In the same case, the Court also raised two other issues that challenged the effect of non-reliance clauses. The first issue is whether non-reliance clauses in the nature of exclusion clauses are subject to the Unfair Contract Terms Act (Chapter 396) (the “UCTA”). The second issue is the relevance of illiteracy. The Court then went on to express the view that:-
“[i]n the light of the many allegations made against many financial institutions for ‘mis-selling’ complex financial products to linguistically and financially illiterate and unwary customers during the financial crisis 2008, it may be desirable for the courts to reconsider whether financial institutions should be accorded full immunity for such ‘misconduct’ by relying on non-reliance clauses which unsophisticated customers might have been induced or persuaded to sign without truly understanding their potential legal effect on any form of misconduct or negligence on the part of the relevant officers in relation to the investment recommended by them”. This approach may signal a shift in judicial attitude adopted by the Singapore Court in that it may be more sympathetic towards unsophisticated clients when the defence of non-reliance clauses are raised by financial institutions against them.
This approach may signal a shift in judicial attitude adopted by the Singapore Court in that it may be more sympathetic towards unsophisticated clients when the defence of non-reliance clauses are raised by financial institutions against them.

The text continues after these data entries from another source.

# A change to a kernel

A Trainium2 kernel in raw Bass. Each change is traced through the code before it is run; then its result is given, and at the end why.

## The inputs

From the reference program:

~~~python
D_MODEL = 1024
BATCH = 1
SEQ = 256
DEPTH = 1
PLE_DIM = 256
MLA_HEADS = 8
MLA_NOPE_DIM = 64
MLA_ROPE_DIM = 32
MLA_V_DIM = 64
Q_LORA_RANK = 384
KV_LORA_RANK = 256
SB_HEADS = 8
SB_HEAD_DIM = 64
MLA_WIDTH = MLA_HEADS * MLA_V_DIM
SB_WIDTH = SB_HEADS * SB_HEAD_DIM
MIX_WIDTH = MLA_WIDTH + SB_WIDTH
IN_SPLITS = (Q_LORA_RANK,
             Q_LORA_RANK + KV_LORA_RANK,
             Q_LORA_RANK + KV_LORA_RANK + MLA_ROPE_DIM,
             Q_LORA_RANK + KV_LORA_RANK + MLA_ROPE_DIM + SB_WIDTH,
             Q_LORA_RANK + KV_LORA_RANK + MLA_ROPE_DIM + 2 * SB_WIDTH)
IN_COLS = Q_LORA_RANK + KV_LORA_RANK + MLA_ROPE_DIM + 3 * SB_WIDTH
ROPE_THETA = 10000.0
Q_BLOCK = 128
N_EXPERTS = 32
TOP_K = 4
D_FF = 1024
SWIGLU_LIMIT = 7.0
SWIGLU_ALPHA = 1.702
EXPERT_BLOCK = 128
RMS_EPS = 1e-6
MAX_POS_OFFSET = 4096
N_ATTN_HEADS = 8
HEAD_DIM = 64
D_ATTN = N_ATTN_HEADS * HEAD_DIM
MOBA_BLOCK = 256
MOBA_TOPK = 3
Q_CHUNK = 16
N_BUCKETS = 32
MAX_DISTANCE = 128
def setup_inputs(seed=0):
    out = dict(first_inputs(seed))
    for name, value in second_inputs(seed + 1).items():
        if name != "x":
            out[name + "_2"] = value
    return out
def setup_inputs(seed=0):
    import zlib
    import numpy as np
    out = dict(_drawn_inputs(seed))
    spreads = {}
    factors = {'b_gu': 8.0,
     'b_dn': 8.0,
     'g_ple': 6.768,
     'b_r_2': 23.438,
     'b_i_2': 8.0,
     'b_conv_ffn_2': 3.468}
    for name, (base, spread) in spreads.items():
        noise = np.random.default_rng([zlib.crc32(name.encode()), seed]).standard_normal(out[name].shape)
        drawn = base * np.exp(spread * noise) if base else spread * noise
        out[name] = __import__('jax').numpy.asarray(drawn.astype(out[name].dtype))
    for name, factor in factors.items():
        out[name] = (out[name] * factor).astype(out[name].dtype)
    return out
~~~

Consequently, although Singapore appears to have adopted the principle of English contract law expressed in Orient Centre Investments, namely that a person who signs a document knowing it is intended to have a legal effect is generally bound by its terms, the decision in ALS Memasa now questions the extent in which non-reliance clauses can truly protect banks from misrepresentation claims especially where the transaction is unauthorised. The relevance of the UCTA and illiteracy of clients, as emphasised in ALS Memasa, are now factors that could undermine the effectiveness of non-reliance clauses. Against the backdrop of the financial crisis in 2008, the Singapore Court may view unsophisticated clients as requiring greater protection by the Court from the ‘mis-selling’ by financial institutions. Preceding public policy reasons for the strict application of non-reliance clauses such as the need to preserve commercial certainty and the assumption that the price to be paid in contractual settings reflects the commercial risk which each party is willing to accept appears to have taken a backseat as the judiciary tries to strike a balance between the competing policies.
With the red flag raised following ALS Memasa and given the sparse local judicial decisions on this area of law, it will be prudent for banks to give greater consideration when relying on the non-reliance clause. In particular, considering that the effectiveness of non-reliance clauses lies on the principle of parties’ consent and intention that the clause is true and it is to be acted upon, it is critical that reasonable steps be taken by the bank to ensure that the client fully knows and understands the legal effect of the non-reliance clause and is indeed not induced by representations which the bank knows or suspects have been made. Beyond that, it will be interesting to see the outcome of ALS Memasa when this matter proceeds to a full trial.